Go through the data and tally the lines that hold the string "name". Reply with the total alone.

#### Data shown:
+ + + +

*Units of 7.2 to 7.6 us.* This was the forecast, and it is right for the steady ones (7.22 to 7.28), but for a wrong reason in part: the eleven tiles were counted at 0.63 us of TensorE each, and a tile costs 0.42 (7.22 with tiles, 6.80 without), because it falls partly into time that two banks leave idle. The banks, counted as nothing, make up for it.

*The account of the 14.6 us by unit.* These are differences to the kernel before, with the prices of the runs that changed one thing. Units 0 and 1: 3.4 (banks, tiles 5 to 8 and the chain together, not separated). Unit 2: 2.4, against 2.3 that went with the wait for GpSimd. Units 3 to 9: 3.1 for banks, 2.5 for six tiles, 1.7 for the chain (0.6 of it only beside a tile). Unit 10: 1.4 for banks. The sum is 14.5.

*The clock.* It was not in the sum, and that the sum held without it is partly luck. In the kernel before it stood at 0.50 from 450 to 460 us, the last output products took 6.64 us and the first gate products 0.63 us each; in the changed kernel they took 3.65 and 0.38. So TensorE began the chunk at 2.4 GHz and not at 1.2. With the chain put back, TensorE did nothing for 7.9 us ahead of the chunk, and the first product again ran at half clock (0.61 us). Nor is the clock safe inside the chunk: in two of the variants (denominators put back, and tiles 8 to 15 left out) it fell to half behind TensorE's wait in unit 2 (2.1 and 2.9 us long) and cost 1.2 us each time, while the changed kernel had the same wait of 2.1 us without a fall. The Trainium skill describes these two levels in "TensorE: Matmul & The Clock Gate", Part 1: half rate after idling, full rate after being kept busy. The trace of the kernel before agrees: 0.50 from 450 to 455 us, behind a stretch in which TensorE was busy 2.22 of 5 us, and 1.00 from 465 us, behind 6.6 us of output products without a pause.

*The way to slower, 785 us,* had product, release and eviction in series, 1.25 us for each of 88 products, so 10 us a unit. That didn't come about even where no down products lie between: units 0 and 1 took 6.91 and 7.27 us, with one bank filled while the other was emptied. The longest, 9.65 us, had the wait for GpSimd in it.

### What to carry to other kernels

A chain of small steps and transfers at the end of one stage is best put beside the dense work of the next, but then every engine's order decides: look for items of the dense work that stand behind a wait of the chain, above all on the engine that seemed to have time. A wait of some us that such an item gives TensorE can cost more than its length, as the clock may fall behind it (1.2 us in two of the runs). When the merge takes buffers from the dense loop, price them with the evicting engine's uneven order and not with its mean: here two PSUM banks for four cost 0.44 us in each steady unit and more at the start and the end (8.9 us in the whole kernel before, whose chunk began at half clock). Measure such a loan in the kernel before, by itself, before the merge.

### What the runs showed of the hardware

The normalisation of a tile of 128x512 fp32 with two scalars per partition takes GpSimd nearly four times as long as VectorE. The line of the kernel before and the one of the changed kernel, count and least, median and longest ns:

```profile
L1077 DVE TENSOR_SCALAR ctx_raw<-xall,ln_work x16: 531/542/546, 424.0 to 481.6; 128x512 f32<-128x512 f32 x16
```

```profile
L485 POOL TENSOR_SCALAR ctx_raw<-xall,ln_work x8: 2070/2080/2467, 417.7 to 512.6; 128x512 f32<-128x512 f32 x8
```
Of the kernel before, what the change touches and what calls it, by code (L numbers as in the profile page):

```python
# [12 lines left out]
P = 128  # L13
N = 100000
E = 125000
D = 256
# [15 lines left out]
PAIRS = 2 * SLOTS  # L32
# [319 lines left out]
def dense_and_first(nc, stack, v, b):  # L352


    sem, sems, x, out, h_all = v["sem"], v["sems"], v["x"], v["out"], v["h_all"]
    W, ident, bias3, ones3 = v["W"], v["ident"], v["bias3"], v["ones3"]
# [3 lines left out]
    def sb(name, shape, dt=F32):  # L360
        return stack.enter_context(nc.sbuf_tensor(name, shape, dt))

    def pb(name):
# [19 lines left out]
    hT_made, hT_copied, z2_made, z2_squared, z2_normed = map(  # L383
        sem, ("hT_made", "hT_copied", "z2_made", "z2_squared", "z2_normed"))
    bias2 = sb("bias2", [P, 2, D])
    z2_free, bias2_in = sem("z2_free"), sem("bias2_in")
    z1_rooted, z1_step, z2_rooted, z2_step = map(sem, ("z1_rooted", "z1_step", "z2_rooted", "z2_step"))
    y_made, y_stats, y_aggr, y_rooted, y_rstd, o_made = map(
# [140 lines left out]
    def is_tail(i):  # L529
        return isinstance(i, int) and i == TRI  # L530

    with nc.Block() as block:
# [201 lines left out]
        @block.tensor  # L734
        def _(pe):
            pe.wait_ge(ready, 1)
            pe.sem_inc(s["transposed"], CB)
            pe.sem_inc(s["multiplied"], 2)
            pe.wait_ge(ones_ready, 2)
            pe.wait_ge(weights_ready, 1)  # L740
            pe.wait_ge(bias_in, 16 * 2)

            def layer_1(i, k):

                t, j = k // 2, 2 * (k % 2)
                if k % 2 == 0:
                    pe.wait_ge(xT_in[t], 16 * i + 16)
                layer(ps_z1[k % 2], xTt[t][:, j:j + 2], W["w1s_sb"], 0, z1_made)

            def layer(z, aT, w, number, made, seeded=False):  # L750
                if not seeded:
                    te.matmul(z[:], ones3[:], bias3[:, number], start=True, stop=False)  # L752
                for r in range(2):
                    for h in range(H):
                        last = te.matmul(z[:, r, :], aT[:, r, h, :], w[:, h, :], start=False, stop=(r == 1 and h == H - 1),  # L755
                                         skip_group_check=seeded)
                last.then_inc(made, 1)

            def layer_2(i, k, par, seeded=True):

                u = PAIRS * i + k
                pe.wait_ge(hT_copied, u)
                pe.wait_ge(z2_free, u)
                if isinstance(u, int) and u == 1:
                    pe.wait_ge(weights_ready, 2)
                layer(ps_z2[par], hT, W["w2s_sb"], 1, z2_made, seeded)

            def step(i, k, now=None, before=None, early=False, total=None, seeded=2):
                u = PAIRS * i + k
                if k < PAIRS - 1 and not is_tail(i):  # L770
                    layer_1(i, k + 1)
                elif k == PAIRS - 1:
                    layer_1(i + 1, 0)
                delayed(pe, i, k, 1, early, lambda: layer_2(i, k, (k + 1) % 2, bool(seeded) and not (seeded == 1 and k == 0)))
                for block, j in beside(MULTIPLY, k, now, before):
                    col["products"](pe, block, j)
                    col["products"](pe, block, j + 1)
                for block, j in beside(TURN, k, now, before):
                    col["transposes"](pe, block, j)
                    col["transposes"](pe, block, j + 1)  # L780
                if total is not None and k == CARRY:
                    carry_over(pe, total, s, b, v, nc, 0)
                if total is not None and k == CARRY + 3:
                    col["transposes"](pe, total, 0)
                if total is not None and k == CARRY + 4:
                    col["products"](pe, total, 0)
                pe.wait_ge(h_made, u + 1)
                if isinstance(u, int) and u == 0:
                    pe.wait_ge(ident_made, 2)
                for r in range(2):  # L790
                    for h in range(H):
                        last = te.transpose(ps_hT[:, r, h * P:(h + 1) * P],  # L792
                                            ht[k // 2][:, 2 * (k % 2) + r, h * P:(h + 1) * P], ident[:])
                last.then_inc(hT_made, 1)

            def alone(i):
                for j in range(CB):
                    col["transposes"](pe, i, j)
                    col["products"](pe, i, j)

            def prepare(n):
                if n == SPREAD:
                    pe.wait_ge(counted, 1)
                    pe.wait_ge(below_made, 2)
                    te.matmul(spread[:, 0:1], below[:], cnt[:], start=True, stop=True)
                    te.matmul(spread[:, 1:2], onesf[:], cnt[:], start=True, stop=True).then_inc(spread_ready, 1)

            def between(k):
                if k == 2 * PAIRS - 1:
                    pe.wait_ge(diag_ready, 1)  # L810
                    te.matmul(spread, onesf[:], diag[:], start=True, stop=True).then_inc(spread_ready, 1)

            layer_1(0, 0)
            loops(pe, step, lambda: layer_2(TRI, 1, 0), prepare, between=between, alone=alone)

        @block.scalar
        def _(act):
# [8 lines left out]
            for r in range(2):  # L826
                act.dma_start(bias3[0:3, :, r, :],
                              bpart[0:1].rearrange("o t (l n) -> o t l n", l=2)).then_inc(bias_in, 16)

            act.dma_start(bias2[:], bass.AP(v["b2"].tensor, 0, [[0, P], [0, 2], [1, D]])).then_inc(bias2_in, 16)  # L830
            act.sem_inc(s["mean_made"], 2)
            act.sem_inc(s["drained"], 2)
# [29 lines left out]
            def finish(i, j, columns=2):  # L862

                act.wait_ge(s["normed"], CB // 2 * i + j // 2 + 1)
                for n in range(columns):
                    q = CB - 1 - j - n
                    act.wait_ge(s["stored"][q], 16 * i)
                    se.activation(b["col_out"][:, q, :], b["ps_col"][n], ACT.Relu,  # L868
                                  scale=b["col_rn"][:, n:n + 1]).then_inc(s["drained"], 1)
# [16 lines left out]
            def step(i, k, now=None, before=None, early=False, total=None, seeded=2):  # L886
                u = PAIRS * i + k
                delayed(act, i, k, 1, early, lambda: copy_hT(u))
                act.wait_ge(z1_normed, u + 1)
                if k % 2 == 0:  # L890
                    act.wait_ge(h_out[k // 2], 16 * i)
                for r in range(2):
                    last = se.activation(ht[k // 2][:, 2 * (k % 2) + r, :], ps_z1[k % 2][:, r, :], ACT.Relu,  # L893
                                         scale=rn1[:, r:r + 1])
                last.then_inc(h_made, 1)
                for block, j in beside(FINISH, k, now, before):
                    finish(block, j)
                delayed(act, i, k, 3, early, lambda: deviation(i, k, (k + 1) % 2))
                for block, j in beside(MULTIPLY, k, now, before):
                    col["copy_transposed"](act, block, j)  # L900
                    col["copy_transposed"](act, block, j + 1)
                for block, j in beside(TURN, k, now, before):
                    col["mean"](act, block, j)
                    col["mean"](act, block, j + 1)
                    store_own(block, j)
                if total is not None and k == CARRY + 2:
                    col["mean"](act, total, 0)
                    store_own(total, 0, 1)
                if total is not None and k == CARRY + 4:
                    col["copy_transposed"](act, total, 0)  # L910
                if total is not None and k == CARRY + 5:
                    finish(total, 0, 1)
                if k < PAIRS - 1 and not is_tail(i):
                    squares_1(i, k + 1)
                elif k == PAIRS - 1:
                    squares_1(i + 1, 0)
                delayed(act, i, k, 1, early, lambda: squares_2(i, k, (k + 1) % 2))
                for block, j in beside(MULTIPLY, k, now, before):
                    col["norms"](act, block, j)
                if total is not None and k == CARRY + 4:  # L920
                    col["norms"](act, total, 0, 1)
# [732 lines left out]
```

+ + + +

#### Result:
3